Uncertainty in Bayesian Regression example

manuelbaum · March 23, 2018, 10:00am

I am using pyro version 0.1.2 and run the bayesian regression example from the tutorial section. Either there is something odd, or I don’t understand what is supposed to happen:

Looking at the uncertainty of the estimated parameters if I run the code as provided on the website I get similar results:

Now I wanted to see if I can influence the estimated uncertainty by changing the number of data-points, changing noise in the data or changing the uncertainty in the prior. It seems that only changing the uncertainty in the prior has an effect, but neither changing noise in the data, nor using fewer data-points (e.g. 2 or 3 as compared to some 10k).

Is this the expected behavior? I thought having fewer data or data with higher noise should also increase the uncertainty over estimated parameters!

Additionally, there seems to be a small error in the example code:

The function

def build_linear_dataset(N, noise_std=0.1):

takes noise_std as second parameter, but further down where the function is called it is assumed that the second parameter would be num_features

jpchen · March 24, 2018, 9:09am

using fewer data-points…

that certainly does affect the uncertainty, which is also subject to how your hyperparameters are tuned. what are you running where you do not see a change in uncertainty even after changing the number of data points? you can try running for more iterations and see if you observe a difference.

takes noise_std as second parameter, but further down…

good catch, it’s correct in the examples, but hasnt been updated on the website. i made a PR to fix that,

manuelbaum · March 26, 2018, 10:34am

Hello jpchen,

thanks a lot for your answer! Your reference to the examples on github got me on the right track and I think I found the problem.

When I execute the example code directly from github it works as expected (fewer datapoints - higher uncertainty). And I narrowed it down to this difference between the code on github and the one in the example documents:

On Bayesian Regression - Introduction (Part 1) — Pyro Tutorials 1.8.4 documentation :

def model(data):
[…]
#run the regressor forward conditioned on data
prediction_mean = lifted_reg_model(x_data).squeeze()
# condition on the observed data
pyro.sample(“obs”,
Normal(prediction_mean, Variable(0.1 * torch.ones(data.size(0)))),
obs=y_data.squeeze())

VS on github:

def model(data):
[…]
with pyro.iarange(“map”, N, subsample=data):
x_data = data[:, :-1]
y_data = data[:, -1]
# run the regressor forward conditioned on inputs
prediction_mean = lifted_reg_model(x_data).squeeze()
pyro.observe(“obs”, Normal(prediction_mean, Variable(torch.ones(data.size(0))).type_as(data)), y_data.squeeze())
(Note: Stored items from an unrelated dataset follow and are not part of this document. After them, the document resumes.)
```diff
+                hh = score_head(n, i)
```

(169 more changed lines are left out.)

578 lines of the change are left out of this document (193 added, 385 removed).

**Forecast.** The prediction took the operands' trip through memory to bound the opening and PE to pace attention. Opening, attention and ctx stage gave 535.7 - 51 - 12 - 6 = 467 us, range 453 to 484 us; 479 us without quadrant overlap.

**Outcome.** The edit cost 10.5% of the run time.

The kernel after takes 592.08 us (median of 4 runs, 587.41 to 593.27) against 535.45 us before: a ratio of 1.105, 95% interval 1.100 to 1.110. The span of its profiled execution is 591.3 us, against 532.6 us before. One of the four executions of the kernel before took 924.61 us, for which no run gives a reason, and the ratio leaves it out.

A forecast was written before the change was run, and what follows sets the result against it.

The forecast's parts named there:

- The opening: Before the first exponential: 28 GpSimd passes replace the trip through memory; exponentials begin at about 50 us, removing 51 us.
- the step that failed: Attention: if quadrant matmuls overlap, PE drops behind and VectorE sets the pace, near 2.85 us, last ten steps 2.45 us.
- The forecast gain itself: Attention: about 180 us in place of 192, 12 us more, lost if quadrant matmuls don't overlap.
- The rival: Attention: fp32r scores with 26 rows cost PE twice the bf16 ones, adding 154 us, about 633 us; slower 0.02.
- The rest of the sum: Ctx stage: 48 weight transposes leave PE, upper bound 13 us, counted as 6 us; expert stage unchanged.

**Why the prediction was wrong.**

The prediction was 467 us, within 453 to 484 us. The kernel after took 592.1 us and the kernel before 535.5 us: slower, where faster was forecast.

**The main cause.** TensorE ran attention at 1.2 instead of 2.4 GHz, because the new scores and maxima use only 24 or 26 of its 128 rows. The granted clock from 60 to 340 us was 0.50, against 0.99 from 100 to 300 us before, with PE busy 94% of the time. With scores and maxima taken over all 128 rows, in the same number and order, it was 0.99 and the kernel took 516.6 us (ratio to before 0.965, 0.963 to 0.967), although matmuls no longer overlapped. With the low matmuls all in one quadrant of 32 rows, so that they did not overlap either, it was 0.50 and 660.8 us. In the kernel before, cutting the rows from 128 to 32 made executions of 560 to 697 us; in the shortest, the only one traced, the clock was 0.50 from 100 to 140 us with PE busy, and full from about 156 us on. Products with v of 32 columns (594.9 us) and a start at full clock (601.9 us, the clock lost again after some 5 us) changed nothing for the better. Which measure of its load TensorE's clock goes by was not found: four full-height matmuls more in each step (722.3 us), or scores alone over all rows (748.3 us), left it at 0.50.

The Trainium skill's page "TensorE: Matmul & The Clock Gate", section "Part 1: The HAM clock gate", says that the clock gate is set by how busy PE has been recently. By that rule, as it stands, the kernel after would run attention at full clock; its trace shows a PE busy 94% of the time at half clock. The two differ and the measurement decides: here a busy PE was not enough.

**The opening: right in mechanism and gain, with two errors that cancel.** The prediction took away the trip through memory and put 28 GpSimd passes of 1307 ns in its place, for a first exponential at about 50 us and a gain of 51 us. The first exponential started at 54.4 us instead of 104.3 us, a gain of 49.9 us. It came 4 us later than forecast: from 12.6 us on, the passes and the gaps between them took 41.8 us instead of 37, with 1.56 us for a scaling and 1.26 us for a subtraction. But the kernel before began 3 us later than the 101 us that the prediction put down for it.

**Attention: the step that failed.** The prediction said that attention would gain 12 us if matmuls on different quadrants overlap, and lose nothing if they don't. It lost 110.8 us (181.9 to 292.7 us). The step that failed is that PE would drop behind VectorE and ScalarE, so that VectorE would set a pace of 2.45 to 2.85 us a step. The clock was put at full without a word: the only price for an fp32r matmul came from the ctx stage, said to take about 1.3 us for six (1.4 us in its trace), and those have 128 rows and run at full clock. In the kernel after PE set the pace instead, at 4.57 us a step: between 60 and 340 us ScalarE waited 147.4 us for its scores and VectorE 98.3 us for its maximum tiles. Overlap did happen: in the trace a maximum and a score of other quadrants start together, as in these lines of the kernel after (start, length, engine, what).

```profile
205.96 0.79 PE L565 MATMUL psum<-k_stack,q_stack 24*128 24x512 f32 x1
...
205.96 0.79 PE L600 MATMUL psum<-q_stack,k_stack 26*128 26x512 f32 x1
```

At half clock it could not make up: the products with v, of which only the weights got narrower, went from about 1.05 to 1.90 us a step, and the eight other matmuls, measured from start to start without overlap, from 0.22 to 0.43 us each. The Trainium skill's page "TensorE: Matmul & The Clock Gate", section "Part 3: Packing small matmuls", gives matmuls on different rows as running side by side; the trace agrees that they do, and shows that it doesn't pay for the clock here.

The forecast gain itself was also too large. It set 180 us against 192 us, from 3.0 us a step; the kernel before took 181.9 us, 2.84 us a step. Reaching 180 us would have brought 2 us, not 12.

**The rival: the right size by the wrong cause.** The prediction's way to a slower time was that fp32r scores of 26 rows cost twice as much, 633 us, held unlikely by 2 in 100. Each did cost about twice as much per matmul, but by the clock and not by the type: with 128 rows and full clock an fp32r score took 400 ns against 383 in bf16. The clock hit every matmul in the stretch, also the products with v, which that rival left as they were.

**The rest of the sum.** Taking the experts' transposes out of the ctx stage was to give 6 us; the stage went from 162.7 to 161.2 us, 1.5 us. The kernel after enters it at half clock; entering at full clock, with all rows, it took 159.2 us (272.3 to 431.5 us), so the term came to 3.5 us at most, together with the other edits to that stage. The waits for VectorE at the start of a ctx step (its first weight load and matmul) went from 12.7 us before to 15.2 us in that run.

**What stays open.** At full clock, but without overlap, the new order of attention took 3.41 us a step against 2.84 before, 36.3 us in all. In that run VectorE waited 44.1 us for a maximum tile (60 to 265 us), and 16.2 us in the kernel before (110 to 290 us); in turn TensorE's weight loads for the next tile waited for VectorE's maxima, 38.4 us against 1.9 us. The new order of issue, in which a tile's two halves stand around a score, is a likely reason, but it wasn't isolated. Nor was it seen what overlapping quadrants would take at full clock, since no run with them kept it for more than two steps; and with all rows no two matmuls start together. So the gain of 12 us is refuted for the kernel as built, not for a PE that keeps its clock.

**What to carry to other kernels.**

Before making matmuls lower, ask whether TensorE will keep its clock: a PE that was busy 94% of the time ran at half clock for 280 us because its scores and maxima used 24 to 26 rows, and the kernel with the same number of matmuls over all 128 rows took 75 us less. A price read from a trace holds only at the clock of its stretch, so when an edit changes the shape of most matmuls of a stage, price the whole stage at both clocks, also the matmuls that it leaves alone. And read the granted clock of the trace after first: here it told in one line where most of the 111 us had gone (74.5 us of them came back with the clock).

And the significant difference seems to be that the model from the pyro.ai website assumes sigma=0.1 vs sigma=1.0 on github. If I set sigma=1.0 for the code from the docs, then uncertainty in the parameters also increases with a lower number of observations.

What’s a little unclear to me is, why that’s the case. Shouldn’t it be the other way around and decreasing assumed noise in the data should, when observing noisy data, increase uncertainty in the parameters?

[To answer your question what I was running: I directly copied the code from the docs on pyro.ai, just changed the way the parameters are passed to the function as discussed above. Increasing iterations didn’t change anything]

Again, thanks a lot for your answer!

jpchen · March 27, 2018, 2:00am

Shouldn’t it be the other way around and decreasing assumed noise in the data should, when observing noisy data, increase uncertainty in the parameters?

not exactly. a hand-wavy explanation that might help impart some intuition is that a larger variance is more forgiving of values that deviate from the mean, so the model will learn more lines that fit the data. a smaller variance implies we are more certain about our prediction, so the loss incurred by the likelihood will move the parameter estimate, but with higher certainty. you should play with the data and observation noises and look at the resulting posteriors they induce.